18 U.S.C. § 2510(8) defines "'contents", when used with respect to any wire, oral, or electronic communication, includes any information concerning the substance, purport, or meaning of that communication"). For example, stored e-mails or voice mails are "contents," as are word processing files stored in employee network accounts. The subject headers of e-mails are also contents. See Brown v. Waddell, 50 F.3d 285, 292 (4th Cir. 1995) (noting that numerical pager messages provide "an unlimited range of number-coded substantive messages" in the course of holding that the interception of pager messages requires compliance with the Wiretap Act). A court has held that the search terms a user transmits to an OSP to be processed into search results are the contents of a communication. In In re United States for an Order Authorizing the Use of Pen Register & Trap, 396 F.Supp.2d 45, 49 (D. Mass. 2005), the court stated:
A user may visit the Google site. Presumably the pen register would capture the IP address for that site. However, if the user then enters a search phrase, that search phrase would appear in the URL after the first forward slash. This would reveal content -- that is, it would reveal, in the words of the statute, ‘. . . information concerning the substance, purport or meaning of that communication.’ Title 18 U.S.C. § 2510(8). The ‘substance’ and ‘meaning’ of the communication is that the user is conducting a search for information on a particular topic
18 U.S.C. § 2510(17) defines "electronic storage" as "any temporary, intermediate storage of a wire or electronic communication incidental to the electronic transmission thereof," or in the alternative as "any storage of such communication by an electronic communication service for purposes of backup protection of such communication." For example, e-mail that has been received by a recipient's service provider but has not yet been accessed by the recipient is in "electronic storage." See Steve Jackson Games, Inc. v.
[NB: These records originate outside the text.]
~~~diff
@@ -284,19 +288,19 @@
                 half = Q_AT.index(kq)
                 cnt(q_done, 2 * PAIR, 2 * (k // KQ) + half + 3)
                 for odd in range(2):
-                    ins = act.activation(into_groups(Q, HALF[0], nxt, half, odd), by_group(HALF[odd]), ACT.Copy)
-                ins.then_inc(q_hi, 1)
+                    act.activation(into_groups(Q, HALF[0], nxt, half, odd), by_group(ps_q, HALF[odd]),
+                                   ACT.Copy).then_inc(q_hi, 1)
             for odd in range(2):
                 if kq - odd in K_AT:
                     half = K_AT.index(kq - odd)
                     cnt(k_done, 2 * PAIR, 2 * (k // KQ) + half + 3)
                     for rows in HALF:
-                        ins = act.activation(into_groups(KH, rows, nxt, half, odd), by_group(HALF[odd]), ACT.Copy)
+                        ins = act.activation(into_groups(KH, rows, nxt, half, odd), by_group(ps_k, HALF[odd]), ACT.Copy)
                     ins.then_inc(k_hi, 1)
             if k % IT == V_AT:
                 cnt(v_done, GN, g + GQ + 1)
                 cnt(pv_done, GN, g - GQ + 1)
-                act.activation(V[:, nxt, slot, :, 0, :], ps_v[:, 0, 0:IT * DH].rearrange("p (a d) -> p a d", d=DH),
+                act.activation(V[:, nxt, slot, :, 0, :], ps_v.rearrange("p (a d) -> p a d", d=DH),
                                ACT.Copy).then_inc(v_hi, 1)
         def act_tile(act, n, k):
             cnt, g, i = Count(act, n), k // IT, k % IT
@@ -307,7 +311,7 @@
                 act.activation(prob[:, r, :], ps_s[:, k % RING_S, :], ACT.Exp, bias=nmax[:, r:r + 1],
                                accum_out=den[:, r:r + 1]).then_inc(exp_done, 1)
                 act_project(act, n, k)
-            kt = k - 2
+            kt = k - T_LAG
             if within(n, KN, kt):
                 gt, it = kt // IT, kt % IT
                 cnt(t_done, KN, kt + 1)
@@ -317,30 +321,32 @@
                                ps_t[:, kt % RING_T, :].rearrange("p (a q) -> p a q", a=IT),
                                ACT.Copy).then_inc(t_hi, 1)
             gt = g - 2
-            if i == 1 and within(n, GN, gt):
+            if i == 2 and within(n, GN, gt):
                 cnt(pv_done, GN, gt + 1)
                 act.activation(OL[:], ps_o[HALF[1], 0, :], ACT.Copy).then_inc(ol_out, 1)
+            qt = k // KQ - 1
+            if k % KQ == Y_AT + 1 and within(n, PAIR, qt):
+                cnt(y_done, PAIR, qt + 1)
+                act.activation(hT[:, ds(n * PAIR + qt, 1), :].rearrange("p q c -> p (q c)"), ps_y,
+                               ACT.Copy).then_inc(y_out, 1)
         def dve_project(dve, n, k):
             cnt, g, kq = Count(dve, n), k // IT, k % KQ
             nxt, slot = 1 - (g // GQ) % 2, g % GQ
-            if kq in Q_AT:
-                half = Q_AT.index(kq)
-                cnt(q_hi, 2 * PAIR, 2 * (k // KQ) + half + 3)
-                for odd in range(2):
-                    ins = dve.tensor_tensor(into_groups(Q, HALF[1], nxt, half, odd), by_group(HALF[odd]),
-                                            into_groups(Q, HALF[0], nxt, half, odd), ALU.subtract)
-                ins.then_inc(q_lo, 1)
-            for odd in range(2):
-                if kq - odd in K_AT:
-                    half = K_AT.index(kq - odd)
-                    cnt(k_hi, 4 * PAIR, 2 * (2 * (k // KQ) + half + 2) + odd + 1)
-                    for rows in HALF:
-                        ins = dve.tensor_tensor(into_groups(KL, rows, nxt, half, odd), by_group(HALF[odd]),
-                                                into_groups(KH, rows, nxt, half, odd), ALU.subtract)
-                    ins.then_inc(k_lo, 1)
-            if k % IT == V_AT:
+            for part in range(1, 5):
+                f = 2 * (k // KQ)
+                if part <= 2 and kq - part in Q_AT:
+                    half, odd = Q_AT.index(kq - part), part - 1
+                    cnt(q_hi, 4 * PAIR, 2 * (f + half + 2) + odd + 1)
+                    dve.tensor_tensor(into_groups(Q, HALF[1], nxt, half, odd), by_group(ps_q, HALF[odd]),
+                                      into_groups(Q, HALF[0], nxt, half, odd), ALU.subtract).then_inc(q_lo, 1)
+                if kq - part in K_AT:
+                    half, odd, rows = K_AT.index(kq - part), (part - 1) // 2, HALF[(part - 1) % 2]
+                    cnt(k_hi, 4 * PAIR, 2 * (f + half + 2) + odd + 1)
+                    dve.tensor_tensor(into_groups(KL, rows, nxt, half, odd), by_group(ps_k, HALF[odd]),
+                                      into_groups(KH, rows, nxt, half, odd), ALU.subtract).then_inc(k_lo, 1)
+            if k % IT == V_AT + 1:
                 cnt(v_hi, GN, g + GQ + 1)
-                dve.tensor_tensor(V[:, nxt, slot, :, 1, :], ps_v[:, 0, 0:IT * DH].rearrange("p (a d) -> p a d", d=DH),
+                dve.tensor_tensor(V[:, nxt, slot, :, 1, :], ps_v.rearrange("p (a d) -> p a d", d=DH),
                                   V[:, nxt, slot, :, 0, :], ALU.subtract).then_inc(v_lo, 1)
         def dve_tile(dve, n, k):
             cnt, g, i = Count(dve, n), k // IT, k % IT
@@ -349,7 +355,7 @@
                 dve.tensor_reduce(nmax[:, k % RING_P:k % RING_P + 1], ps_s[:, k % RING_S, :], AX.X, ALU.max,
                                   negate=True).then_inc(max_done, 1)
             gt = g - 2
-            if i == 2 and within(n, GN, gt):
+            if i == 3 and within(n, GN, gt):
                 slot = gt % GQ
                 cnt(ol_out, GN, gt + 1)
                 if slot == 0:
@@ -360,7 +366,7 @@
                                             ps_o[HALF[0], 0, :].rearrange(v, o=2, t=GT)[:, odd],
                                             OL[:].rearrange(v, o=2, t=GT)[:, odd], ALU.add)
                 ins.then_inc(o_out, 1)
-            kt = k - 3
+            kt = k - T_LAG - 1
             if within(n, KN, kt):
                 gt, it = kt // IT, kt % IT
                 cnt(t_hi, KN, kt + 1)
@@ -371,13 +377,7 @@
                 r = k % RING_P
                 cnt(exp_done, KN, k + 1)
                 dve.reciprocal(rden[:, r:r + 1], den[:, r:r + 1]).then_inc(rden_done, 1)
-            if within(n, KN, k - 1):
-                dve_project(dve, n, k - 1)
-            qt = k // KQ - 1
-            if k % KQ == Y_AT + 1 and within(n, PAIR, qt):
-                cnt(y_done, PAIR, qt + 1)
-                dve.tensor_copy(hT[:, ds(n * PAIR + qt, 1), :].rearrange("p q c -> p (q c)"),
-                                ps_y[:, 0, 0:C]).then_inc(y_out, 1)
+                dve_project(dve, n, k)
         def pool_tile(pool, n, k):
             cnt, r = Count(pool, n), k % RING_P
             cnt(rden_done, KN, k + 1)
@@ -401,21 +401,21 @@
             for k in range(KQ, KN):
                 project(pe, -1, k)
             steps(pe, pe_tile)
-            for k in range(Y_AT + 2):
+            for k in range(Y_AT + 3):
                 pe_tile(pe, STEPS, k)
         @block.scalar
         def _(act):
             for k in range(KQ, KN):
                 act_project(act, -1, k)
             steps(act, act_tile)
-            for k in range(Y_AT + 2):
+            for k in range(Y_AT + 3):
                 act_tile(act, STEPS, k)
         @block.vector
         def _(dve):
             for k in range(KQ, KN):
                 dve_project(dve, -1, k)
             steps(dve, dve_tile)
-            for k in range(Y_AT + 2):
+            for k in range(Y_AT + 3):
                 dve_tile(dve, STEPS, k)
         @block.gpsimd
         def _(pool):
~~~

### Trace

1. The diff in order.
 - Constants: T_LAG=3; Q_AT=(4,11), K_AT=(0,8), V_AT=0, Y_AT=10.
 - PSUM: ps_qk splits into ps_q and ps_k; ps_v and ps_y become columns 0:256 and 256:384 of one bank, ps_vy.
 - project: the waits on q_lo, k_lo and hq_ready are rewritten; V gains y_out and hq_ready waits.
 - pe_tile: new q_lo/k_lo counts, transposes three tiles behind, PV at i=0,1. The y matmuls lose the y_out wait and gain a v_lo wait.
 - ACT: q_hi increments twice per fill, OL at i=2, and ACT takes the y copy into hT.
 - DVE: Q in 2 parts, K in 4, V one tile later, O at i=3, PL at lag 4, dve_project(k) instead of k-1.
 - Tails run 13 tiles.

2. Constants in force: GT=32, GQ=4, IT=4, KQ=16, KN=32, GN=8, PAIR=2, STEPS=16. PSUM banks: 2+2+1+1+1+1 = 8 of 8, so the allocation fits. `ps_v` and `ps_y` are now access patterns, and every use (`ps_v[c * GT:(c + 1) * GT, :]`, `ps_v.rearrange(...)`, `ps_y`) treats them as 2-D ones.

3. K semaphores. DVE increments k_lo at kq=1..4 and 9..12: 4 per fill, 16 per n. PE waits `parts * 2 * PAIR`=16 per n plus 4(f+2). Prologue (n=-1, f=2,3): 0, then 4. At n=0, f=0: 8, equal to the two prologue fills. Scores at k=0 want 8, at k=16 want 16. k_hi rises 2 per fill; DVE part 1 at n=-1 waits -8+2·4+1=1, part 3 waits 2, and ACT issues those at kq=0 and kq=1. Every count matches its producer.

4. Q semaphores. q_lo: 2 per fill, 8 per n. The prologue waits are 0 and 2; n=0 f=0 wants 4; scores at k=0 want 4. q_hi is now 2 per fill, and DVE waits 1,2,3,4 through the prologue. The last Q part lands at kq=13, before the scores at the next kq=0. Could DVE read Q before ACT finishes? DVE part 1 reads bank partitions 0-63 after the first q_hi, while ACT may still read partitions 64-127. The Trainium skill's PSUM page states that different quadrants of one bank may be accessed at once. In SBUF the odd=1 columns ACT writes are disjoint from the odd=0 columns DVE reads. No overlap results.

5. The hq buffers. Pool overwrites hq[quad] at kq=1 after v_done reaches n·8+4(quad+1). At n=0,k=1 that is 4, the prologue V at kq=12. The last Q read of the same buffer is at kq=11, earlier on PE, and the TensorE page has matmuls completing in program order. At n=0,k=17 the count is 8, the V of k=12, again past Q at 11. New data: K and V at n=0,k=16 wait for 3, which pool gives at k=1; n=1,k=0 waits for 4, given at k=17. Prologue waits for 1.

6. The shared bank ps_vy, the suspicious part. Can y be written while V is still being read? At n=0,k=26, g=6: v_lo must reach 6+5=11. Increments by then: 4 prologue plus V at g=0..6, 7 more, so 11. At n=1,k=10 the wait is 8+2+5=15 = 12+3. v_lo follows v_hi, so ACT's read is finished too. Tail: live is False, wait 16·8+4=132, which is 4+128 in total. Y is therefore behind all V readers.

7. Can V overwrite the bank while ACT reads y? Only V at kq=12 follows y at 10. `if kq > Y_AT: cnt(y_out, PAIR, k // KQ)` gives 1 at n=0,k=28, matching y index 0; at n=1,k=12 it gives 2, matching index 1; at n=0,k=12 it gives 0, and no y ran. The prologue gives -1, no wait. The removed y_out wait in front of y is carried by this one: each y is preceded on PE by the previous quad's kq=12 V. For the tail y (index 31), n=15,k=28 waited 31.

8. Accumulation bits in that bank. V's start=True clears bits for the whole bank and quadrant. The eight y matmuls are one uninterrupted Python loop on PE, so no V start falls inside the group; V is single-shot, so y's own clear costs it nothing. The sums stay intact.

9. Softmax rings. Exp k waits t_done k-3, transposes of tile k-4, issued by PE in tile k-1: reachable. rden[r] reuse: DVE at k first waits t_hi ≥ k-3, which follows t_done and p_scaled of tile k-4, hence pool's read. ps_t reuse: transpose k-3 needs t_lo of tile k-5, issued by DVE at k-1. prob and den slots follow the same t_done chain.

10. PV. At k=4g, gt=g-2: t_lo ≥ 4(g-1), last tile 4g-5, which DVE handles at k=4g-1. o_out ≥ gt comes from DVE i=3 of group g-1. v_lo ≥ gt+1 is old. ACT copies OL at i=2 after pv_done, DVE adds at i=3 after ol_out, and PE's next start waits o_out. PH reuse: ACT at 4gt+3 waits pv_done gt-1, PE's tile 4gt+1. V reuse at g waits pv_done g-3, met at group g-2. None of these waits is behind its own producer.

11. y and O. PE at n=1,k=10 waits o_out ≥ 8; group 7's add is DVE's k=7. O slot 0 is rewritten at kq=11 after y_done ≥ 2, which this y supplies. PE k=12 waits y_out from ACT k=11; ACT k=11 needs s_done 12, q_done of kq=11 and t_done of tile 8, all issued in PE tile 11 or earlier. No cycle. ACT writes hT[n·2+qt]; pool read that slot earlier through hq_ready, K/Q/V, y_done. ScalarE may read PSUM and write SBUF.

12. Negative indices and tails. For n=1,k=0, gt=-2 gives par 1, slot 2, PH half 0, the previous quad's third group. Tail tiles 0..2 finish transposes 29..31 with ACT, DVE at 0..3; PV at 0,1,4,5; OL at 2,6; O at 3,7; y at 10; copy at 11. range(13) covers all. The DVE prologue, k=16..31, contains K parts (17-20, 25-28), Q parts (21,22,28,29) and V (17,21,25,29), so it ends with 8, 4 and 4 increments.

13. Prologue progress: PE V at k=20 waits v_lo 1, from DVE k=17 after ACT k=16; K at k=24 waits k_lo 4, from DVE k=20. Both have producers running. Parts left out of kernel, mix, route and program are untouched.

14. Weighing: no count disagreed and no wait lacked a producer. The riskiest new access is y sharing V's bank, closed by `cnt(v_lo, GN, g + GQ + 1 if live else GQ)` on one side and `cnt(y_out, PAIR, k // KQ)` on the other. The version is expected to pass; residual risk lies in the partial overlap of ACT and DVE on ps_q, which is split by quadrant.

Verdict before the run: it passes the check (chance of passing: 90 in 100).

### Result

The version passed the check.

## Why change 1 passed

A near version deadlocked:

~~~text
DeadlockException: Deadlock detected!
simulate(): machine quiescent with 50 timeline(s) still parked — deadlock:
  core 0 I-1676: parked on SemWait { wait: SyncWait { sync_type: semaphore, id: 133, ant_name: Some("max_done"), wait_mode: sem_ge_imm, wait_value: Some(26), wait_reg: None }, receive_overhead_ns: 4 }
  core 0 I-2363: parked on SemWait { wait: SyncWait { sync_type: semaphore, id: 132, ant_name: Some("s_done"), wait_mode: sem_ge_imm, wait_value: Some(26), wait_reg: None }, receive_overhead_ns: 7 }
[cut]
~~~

United States Secret Service, 36 F.3d 457, 461 (5th Cir. 1994); Fraser v. Nationwide Mut. Ins. Co., 135 F. Supp. 2d 623, 635-36 (E.D. Pa. 2001). In In re Doubleclick Inc. Privacy Litigation, 154 F. Supp. 2d 497, 511-12 (S.D.N.Y. 2001), the court held that cookies, which are information stored on a user's computer by a web site and sent back to the web site when the user accesses the web site, fall outside of the definition of "electronic storage" and hence outside of ECPA because of their "long-term residence on plaintiffs' hard drives."
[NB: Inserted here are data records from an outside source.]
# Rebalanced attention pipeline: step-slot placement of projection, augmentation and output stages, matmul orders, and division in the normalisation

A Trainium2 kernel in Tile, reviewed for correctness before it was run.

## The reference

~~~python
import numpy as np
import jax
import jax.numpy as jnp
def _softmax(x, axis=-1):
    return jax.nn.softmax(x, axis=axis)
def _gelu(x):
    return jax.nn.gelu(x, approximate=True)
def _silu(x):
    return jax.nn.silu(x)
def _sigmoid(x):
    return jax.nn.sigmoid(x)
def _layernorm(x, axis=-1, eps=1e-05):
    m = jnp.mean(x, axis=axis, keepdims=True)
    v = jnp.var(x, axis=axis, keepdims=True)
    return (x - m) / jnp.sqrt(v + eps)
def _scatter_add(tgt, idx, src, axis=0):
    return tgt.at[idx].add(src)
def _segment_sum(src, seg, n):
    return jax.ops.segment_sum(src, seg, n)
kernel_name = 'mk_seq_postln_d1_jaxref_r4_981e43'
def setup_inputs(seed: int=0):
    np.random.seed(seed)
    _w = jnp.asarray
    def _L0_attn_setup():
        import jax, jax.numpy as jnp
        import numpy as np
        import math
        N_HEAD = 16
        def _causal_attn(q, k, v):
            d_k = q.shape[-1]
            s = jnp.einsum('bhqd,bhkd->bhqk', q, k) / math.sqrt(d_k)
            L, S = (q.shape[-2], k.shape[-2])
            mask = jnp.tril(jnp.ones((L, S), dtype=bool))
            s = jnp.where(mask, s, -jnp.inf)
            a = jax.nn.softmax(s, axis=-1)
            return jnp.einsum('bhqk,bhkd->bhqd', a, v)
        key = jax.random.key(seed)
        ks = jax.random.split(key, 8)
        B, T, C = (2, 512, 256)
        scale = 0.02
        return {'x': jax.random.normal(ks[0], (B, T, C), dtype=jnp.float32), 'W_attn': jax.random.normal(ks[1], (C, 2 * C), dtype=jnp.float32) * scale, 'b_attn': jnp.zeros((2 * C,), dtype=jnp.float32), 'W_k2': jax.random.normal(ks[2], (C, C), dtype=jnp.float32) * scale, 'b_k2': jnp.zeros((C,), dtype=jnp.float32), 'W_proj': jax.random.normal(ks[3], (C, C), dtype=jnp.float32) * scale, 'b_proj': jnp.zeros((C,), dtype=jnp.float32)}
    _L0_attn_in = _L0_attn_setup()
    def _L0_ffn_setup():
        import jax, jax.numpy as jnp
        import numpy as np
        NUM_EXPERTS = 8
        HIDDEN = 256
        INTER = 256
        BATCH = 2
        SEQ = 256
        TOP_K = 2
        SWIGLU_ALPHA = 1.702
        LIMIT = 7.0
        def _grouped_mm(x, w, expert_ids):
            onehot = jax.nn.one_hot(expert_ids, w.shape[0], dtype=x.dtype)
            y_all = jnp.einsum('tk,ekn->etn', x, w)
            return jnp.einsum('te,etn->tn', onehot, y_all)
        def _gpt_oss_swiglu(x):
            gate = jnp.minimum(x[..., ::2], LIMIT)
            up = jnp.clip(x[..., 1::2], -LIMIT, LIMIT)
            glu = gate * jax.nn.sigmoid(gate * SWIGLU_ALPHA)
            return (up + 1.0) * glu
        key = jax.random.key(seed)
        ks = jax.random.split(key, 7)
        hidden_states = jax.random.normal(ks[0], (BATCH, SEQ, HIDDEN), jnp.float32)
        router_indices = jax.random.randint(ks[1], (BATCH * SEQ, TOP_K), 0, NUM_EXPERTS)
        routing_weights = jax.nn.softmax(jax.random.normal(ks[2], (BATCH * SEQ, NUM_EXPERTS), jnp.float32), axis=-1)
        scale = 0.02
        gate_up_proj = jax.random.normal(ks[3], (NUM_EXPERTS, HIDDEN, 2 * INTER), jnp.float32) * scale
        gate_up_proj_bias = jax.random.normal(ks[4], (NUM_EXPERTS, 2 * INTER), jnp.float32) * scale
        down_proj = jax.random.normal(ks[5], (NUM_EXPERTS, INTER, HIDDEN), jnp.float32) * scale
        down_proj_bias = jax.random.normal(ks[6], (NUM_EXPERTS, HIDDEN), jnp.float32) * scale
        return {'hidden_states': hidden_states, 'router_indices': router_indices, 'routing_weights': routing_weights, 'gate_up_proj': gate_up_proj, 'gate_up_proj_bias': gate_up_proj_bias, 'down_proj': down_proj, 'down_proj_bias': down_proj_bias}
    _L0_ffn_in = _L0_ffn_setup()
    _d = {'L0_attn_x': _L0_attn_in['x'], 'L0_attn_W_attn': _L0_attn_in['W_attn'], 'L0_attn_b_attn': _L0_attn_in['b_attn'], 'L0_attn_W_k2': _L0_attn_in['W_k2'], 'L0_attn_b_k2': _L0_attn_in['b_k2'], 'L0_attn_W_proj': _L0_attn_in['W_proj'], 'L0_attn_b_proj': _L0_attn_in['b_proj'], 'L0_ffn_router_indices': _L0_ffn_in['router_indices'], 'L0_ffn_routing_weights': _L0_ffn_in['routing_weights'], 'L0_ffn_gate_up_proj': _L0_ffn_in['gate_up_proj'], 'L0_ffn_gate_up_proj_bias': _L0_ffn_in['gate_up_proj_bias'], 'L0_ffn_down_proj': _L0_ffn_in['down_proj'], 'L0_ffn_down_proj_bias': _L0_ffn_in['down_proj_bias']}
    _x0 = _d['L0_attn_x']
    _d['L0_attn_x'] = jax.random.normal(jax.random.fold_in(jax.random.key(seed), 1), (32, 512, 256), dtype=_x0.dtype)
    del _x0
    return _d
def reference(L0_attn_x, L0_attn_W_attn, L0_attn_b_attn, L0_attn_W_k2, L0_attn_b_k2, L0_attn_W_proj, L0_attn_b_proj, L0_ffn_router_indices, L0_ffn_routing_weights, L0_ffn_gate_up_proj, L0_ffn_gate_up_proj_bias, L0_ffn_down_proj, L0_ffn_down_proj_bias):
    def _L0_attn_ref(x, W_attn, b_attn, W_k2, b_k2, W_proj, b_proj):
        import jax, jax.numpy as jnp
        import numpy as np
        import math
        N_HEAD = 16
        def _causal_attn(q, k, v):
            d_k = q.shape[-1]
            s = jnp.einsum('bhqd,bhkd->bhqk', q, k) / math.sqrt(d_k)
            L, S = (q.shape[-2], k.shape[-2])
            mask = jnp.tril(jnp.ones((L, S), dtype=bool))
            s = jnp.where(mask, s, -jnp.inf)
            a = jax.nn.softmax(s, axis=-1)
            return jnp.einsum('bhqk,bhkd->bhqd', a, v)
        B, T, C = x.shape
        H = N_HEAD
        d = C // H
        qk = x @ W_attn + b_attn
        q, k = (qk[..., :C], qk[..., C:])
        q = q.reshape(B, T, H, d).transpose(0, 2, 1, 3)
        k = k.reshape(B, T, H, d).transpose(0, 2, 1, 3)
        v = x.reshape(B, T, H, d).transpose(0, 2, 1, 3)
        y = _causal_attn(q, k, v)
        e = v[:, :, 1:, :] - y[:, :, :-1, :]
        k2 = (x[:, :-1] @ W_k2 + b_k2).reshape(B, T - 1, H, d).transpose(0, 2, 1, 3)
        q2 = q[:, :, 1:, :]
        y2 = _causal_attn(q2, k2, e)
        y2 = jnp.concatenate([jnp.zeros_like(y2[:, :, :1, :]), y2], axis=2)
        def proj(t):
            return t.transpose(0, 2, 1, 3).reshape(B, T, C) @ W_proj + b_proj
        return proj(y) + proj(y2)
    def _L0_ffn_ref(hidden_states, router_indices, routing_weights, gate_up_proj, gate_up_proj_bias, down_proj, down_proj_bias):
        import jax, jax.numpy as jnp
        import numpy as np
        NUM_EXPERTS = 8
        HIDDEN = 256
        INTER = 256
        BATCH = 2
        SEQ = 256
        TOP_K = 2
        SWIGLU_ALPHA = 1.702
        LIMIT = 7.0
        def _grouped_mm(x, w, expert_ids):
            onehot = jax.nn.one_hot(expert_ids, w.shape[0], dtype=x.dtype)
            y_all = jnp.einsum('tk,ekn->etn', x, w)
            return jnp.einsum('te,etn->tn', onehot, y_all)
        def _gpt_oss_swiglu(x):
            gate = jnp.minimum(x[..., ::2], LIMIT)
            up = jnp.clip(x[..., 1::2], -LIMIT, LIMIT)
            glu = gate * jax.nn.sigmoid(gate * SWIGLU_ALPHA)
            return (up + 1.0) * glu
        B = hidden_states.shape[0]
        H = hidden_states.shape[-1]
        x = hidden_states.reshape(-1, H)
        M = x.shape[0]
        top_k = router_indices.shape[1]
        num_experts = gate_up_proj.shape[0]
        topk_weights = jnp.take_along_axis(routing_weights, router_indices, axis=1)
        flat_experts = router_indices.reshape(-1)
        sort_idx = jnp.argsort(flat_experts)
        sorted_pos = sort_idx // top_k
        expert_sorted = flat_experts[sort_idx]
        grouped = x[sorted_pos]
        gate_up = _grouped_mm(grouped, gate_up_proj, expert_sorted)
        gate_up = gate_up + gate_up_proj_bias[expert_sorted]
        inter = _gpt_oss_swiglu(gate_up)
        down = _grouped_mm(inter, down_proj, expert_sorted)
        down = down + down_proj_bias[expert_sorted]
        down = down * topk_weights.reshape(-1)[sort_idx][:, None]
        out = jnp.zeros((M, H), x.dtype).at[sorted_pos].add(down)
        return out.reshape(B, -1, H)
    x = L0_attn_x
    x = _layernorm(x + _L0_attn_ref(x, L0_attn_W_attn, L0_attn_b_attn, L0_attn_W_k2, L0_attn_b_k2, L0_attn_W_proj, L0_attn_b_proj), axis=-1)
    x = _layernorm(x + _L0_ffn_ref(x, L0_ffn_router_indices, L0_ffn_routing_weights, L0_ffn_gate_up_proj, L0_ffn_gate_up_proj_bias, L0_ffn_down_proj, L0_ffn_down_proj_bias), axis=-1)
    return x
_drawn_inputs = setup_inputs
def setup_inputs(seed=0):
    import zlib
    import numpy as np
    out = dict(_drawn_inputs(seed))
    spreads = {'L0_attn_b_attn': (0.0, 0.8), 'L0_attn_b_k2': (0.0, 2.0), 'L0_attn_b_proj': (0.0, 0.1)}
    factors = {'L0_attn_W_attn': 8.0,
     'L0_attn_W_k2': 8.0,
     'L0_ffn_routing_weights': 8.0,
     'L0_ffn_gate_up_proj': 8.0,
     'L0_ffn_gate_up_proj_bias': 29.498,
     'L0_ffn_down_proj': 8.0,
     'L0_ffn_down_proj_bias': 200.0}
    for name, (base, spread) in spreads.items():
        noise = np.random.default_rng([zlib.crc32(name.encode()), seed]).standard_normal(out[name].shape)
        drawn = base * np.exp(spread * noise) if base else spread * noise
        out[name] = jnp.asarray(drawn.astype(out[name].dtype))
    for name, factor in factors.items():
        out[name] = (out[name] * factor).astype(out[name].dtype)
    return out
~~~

Once an email is downloaded from an ECSP, it remains in electronic storage, but moves to the second prong of the definition - backup storage. See Theofel v. Farey-Jones, 359 F.3d 1066, 1075 (9th Cir. 2003), cert. denied, 125 S.Ct. 48 (2004) (finding that “obvious purpose” for storing a message on the provider’s server after delivery is to provide a second copy of the message in the event it needs to be downloaded again).
Web pages can be considered in electronic storage, because a web site's storage of pages can be considered “intermediate” - stored on the ways between those who post messages to the web site and those who download them to their home computers, and is therefore necessary and “incidental” to the transmission of the files to readers.